My mother died on Sunday after being in a coma for just over 5 weeks. Im broken. She was my best friend.  I had seen her almost everyday of my 34 years of life.  I have had quite intense grief and have been to the doctor who prescribed strong sleeping tablets and also wanted to hospitilise me for some "morbid" thoughts. The thought of not seeing her for another 40-50 years if I live a long life is heartbreaking. I dont have kids and I am not married and the thought of her not being their when I have a baby is devastating. She's my mother - how do I go on.

I also feel tremendous guilt. Maybe I could have done something to help her. She died of chemo, I begged her her to opt for surgery instead of chemo as I had a bad feeling about chemo. I wish I had tried harder. She dies from the oncologist giving her chemo when she had a fever the same day. I should have been there and not at work and stopped it happening.

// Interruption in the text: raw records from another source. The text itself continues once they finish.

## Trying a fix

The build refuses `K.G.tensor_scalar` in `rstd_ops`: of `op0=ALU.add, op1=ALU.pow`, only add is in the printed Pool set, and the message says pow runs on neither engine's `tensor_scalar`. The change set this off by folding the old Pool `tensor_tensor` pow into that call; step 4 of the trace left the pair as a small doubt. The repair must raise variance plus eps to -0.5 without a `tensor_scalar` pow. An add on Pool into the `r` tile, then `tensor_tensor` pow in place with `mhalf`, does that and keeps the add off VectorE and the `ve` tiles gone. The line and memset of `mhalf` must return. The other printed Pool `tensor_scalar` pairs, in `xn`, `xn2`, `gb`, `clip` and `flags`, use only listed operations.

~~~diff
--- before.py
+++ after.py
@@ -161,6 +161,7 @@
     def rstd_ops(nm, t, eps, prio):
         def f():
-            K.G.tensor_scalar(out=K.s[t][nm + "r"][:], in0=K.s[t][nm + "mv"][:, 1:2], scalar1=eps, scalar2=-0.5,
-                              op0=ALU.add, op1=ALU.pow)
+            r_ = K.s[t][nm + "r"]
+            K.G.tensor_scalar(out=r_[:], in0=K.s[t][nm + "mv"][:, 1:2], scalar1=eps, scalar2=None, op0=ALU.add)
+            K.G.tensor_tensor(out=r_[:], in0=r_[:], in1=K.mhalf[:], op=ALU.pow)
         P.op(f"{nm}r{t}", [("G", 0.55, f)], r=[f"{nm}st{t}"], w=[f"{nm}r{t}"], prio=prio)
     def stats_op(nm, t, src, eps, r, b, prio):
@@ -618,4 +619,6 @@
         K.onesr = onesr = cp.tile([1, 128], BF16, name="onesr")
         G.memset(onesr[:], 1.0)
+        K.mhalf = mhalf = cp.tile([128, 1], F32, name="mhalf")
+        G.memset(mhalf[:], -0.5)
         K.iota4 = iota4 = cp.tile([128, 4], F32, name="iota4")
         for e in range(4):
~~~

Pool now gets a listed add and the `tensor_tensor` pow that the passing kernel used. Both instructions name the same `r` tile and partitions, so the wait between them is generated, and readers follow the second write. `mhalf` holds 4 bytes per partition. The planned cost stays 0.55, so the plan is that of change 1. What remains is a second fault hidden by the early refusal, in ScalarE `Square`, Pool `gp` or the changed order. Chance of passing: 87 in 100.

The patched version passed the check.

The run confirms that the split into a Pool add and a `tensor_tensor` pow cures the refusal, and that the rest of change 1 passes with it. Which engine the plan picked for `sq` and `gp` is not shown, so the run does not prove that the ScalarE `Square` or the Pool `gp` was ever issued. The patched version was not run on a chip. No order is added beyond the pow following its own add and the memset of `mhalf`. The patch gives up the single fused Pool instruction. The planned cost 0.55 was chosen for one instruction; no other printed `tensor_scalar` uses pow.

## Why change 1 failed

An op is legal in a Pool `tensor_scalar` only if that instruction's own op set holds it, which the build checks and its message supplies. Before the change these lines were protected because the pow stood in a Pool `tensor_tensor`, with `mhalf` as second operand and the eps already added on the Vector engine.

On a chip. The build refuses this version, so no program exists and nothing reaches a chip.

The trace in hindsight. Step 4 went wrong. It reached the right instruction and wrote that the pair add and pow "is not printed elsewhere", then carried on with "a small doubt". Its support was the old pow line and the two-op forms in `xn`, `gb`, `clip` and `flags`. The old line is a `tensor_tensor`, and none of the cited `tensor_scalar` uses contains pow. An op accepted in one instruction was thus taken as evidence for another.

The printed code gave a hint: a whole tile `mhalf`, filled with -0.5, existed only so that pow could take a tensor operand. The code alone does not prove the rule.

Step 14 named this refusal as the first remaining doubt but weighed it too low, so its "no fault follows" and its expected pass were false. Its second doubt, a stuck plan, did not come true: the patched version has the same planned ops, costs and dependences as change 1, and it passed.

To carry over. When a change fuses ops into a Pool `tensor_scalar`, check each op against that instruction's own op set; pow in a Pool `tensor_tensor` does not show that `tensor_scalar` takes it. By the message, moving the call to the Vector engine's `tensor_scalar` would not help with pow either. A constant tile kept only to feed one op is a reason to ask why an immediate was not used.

The only reason keeping me hanging on is not wanting to hurt my family but I honestly dont know how to go on without my heart. Im broken. Everyone keeps telling me to be strong and I hate that. People who have never lost their parents can say that and they are empty words.  Everyone keeps telling me to be strong for my dad and that just makes me feel guilt for burdening everyone with my grief. I dont mean to make it harder for my family but I cant turn off my sorrow.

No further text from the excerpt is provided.